Some are made to fight. Some are made to run away. And some are made to run head first at the challenge screaming and waving their arms and hoping that the challenger flinches first.
I'm beginning to think I'm in this last group.
When I was out running the trail the other day, I saw a group of people that were presumably military jogging across the road. I made this assumption based on their short hair, strong physique, tight formation and penchant for the color green. They were all pretty well built, but I noticed that many of them appeared to be breathing rather heavily despite the relatively slow pace. Granted, they'd probably run many miles by this time, but it still got me thinking back to my days as a high school runner.
I remembered a day when I was hanging out with a wrestler friend of mine who was making fun of me for swimming in the winter season instead of wrestling. The general tenor of his argument was that any kind of real man would rather fight than race when given the opportunity. Being the headstrong young man that I was, I accepted his subsequent challenge to have a wrestling match, and surprised everyone there when I flipped him within the first few seconds. This would be my only bright spot in the match.
The fact is, I'm simply not built as a fighter. In the last few months, I've been doing some strength training to try and build some upper body muscle, but there's no question what my body was designed to do. I was designed to be a runner. So much so that it makes me wonder what I could have done if I had been disciplined with it in high school. Maybe I could have been great. Maybe I could have been really okay. Maybe I would have run myself out midway through college and given it up forever. There's no benefit to living in the "what if" world, so I don't spend too much time there. The point of all this is that my general makeup lends itself to running, which is why I think I can do the 50 marathon challenge at all.
So when something goes wrong, it bugs me. When that something heals and something else goes wrong, it just makes me angry. After mile nine yesterday, I got stopped at my 1,000th red light of the run and took a bit of a stretch. Since the very start of the run, my right shin muscle, just below the knee, had been bugging me. This was the one I mentioned the other day that I needed to stretch a lot before the next run, and so I did. I had to stop twice during the run and stretch it more. And I stretched it at every red light.
The trouble is, there are only so many times in an 11-mile run that you can stop and start before your legs start getting really angry. I kept to my old running areas for today's run, but mixed it up a little in an effort to see some of the SXSW craziness. It was early, so there was only a small flurry of activity, but you could tell that there was a party there. And smell it. Anyone who has ever walked down Clark Street in Chicago on a Sunday morning knows the smell I'm talking about. Stale beer, trampled cigarettes, and various other smells that you know but don't want to admit recognizing abound. It smelled like home.

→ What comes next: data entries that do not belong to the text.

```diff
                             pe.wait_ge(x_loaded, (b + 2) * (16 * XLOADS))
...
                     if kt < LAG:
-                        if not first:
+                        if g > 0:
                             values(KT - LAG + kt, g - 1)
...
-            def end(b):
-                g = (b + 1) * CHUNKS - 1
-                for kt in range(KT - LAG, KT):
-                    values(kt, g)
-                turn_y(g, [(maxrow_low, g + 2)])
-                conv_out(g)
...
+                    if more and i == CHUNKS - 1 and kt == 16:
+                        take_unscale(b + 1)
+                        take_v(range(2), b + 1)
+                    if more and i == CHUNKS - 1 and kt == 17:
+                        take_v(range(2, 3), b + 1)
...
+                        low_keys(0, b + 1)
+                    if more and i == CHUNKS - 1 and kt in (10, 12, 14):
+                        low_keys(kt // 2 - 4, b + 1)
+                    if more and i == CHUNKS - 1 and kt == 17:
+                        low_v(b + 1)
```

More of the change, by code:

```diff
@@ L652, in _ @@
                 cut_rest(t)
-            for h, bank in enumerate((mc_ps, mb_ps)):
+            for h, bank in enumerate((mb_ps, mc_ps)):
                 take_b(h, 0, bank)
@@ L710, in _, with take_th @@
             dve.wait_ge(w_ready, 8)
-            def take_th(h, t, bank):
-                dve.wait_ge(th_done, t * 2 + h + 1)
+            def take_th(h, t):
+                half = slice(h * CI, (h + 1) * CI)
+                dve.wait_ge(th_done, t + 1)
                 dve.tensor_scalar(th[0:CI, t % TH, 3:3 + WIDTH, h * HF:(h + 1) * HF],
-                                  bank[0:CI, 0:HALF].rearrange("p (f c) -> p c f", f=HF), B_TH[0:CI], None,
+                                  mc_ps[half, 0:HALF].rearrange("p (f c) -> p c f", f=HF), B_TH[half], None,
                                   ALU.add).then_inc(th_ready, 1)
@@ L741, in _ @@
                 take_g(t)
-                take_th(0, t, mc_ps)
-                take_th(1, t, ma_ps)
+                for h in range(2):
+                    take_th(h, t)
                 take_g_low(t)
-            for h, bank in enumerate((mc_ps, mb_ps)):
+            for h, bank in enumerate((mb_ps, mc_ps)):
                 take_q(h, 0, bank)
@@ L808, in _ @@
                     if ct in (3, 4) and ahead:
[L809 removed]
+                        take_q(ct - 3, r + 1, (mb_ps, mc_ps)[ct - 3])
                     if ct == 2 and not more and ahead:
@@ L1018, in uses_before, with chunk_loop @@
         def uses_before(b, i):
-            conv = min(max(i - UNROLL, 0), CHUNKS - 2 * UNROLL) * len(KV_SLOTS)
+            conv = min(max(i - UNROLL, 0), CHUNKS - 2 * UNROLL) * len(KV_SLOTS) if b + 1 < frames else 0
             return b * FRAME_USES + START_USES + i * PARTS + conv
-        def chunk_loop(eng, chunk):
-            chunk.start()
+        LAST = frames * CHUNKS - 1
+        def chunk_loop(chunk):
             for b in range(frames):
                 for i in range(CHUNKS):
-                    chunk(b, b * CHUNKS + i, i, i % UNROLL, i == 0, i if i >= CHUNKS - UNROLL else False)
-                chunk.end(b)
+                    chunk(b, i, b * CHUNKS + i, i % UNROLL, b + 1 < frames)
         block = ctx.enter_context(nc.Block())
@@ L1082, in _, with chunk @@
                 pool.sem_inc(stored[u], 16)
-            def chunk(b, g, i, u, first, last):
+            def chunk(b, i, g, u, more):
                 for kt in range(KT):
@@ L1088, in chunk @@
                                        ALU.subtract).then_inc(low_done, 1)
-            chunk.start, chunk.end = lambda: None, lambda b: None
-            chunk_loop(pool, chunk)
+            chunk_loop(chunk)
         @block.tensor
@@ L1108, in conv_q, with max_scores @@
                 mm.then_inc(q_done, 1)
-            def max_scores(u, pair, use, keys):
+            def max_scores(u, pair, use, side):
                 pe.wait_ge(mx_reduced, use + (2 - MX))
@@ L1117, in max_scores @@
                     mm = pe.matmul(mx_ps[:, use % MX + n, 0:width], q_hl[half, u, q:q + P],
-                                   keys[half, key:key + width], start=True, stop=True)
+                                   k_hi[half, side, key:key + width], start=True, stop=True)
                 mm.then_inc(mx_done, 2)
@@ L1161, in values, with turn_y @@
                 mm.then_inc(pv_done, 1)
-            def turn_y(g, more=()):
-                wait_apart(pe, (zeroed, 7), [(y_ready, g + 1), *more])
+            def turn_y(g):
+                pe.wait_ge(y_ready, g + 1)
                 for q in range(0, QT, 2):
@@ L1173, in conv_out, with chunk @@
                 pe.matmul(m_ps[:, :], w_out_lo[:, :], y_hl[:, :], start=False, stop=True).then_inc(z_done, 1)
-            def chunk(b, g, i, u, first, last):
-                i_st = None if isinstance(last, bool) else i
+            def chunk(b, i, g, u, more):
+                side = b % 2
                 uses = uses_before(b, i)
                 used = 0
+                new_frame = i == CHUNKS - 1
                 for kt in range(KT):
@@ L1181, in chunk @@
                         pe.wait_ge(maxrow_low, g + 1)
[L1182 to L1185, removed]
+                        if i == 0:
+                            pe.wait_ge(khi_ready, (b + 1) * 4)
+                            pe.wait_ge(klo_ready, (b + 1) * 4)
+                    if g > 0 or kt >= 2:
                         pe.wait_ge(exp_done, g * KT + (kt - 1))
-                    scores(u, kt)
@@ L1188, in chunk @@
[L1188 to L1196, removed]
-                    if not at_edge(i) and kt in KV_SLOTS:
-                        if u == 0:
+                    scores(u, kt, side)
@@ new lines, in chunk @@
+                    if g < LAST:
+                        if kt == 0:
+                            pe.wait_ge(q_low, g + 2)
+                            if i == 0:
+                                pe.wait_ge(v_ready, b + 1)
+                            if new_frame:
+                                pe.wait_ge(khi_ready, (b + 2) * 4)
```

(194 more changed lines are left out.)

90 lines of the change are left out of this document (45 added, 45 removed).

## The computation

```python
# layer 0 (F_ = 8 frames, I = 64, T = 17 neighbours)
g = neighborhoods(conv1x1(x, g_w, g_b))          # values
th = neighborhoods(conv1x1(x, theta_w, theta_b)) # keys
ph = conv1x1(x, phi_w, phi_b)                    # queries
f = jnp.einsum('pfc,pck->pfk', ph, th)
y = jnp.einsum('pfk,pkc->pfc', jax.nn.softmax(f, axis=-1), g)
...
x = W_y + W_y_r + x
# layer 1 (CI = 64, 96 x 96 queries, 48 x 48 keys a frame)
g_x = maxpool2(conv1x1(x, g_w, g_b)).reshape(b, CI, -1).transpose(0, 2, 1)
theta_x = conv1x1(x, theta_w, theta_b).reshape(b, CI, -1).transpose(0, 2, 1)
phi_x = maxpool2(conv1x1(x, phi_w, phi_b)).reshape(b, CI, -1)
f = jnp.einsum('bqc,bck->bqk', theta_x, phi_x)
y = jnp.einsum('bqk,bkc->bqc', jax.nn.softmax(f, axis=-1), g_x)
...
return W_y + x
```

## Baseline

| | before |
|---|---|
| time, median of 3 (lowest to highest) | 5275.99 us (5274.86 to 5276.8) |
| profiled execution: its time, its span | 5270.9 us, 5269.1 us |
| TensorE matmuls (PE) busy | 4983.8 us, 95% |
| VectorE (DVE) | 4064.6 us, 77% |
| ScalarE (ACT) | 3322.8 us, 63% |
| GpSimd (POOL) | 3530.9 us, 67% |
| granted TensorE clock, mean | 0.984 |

Yet amidst all of this interesting scenery, there were tons of red lights, and I didn't quite get out early enough to just run through them. On the way back, I was getting stopped every 3 minutes or so, and compounding this with the irritation in my shin, I was starting to get really frustrated. Thus, when I hit my nemesis stoplight right as it turned, I wasn't pleased. I stretched some and tried to keep moving around. When it changed, I started to run and immediately pulled up. There was a stabbing pain all through my leg and I actually hopped across the street and sat down. I briefly considered calling my wife, because I was worried that I wouldn't be able to walk home.

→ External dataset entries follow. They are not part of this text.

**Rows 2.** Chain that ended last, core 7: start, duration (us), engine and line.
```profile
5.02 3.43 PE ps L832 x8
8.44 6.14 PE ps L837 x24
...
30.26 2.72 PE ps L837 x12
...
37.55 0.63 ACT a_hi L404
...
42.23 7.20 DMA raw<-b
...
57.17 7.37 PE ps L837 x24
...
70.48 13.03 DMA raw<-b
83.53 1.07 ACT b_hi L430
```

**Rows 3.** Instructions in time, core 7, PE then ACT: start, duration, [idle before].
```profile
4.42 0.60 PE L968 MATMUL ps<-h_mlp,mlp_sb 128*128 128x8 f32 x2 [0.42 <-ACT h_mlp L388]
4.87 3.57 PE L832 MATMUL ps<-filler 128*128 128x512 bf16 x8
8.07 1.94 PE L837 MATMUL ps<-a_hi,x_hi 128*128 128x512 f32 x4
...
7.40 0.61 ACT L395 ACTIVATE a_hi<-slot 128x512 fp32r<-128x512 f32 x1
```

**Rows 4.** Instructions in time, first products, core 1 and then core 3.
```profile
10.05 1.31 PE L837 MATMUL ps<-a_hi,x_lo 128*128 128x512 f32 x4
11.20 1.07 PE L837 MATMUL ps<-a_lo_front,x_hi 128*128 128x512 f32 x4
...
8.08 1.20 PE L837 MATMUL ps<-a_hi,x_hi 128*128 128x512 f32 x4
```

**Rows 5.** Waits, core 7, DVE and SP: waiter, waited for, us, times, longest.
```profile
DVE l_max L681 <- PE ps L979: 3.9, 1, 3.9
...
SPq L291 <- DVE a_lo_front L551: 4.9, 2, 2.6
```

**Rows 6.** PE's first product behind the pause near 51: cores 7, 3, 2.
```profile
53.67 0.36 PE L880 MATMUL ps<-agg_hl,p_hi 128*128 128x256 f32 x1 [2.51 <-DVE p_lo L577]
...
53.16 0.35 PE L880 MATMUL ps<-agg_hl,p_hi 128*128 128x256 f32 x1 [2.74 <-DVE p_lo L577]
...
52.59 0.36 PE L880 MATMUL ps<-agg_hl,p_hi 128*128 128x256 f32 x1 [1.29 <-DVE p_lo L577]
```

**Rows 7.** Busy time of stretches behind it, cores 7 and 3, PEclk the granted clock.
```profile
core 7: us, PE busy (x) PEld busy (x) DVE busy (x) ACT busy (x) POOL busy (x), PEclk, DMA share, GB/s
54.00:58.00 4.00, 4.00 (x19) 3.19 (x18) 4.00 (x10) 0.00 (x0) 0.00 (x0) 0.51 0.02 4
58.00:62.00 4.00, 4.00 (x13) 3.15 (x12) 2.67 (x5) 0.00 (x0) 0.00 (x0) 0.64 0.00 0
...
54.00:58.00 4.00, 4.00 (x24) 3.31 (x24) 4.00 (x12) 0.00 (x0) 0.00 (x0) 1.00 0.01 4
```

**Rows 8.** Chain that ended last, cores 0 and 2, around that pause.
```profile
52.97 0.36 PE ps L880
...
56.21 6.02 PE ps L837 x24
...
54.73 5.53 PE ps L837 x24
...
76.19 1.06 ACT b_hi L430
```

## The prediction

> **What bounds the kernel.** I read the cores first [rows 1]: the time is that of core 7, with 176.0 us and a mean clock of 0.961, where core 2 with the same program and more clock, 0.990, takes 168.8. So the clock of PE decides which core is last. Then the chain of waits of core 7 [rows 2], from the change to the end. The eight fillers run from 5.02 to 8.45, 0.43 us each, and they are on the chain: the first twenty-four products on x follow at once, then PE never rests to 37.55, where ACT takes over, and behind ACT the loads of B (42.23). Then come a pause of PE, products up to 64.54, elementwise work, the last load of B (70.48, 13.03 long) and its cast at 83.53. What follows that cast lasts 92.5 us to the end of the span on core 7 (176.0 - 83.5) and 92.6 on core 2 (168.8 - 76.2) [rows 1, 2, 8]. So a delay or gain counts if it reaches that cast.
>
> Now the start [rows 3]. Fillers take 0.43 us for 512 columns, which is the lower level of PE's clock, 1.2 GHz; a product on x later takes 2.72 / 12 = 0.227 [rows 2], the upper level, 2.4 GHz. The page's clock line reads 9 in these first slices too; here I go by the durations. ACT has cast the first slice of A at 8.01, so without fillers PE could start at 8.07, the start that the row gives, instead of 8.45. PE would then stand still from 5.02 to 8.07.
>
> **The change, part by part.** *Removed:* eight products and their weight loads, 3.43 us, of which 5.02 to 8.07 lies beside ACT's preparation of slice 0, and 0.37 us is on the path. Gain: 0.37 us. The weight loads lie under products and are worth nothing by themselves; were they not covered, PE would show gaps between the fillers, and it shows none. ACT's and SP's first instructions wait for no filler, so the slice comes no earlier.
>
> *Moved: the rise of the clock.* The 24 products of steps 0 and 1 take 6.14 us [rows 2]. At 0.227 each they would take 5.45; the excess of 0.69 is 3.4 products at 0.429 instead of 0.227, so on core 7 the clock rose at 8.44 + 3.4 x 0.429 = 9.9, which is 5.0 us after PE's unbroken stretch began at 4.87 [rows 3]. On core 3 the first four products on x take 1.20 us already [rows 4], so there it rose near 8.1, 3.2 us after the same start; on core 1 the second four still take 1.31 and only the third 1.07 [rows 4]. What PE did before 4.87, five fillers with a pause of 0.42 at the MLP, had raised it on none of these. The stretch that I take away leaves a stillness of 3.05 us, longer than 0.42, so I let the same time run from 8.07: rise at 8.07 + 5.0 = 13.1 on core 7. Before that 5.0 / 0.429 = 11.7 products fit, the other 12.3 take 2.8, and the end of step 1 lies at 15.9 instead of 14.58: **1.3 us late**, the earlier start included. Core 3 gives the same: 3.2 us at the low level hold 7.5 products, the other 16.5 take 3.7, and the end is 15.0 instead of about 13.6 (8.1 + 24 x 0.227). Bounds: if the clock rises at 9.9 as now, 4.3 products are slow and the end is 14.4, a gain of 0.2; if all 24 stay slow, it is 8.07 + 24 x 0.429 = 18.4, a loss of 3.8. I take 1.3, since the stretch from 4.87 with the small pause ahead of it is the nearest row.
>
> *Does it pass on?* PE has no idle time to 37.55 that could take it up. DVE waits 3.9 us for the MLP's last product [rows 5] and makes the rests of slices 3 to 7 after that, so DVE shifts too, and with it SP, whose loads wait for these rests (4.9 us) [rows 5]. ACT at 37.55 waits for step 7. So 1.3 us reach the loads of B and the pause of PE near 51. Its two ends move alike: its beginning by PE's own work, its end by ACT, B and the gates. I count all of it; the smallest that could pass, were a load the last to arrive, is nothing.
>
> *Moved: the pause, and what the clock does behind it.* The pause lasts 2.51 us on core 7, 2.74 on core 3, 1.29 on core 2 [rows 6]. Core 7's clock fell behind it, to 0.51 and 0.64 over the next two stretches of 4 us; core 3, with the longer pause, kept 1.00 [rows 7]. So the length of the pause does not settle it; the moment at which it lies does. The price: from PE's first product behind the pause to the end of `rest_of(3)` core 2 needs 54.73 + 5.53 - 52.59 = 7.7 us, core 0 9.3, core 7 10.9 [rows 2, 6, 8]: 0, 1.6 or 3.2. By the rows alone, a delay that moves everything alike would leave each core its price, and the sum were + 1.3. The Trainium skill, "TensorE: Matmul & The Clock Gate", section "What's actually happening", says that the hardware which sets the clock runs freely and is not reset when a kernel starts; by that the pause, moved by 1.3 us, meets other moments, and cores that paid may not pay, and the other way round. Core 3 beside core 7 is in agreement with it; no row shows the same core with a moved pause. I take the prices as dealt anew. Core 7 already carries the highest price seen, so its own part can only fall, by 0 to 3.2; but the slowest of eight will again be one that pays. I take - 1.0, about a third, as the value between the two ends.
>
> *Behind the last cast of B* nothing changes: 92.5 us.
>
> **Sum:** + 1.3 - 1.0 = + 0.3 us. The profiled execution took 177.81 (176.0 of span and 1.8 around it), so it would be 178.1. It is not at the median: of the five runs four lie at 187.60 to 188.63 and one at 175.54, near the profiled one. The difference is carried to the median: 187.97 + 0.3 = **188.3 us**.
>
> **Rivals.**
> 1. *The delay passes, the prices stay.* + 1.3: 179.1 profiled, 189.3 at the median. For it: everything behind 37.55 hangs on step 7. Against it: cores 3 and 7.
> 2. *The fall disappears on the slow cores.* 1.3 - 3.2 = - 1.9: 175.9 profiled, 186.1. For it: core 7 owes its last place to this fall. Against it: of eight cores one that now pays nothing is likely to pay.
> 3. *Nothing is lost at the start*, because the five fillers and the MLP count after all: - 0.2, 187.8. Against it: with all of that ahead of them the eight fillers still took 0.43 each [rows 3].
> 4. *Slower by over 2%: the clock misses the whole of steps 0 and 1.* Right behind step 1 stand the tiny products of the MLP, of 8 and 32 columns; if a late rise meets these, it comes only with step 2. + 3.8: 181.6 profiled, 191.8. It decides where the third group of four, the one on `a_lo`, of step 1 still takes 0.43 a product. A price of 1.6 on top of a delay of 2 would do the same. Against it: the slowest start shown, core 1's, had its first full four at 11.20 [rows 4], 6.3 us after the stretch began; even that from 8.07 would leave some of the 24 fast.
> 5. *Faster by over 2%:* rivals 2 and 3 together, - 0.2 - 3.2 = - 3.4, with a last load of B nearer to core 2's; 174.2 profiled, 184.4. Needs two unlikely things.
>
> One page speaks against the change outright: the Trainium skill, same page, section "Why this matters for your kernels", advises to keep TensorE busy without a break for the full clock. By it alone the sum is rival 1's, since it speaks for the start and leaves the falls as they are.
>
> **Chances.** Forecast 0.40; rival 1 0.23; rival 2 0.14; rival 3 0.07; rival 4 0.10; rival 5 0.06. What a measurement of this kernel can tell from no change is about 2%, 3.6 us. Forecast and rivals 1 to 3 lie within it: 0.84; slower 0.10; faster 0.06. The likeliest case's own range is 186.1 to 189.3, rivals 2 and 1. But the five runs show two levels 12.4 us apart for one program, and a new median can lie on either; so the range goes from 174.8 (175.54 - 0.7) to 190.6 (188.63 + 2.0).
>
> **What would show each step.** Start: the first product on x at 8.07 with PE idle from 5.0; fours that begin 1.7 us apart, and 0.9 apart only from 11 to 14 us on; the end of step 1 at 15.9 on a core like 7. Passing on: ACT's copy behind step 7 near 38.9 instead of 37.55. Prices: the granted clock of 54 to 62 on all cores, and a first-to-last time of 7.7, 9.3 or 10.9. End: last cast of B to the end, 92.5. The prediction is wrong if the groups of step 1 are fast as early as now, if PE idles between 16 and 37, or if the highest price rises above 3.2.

Then I felt it. The cramp in the muscle. It was a bad one, but that's all it was. I could tell that the pain wasn't in the ligaments or in the bones, which meant that it was a pain that had to be run out. I gave myself a minute or two to really stretch and massage it, and then I started again, slowly. As I gradually increased speed, the pain remained, but it did not flare up like it had. I made it another mile, but the hill I was facing coupled with my repeated stopping had taken the wind out of me, and I stopped again for another stretch.
Again, I considered calling my wife, or simply going with a 10-mile run and a 1-mile walk. I even started to move on this second option, but I stopped myself, actually yelling out "No!" Last season, it was the long run I didn't finish that began several weeks of bad training. That pain was a little different, but the idea is the same. If I let myself off the hook now, I run the risk of being ill-prepared later. I picked my head up, dropped my shoulders down, and started jogging (at a much slower pace) up the hill. The challenge arose, and I ran at it. I didn't wave my arms, and I only yelled a little, but I met the challenge and I completed my run.
Thankfully, today is a rest day. I put some ice on the muscle yesterday and stretched it out a great deal. By the end of the night, it was barely an issue at all. There's definitely some stiffness this morning, but overall, I think I'll be ready for my short dash tomorrow.
My real victory here is that my little color-coded spreadsheet remains intact. I'm still mad at myself for missing that nine-miler a couple weeks ago, which no doubt contributed to my lack of readiness for yesterday's run, so I am thrilled that I didn't do it again. I must maintain a strong mind throughout the training process if I'm going to have any shot at qualifying for Boston in less than 100 days.
After all, running is just mind over muscle.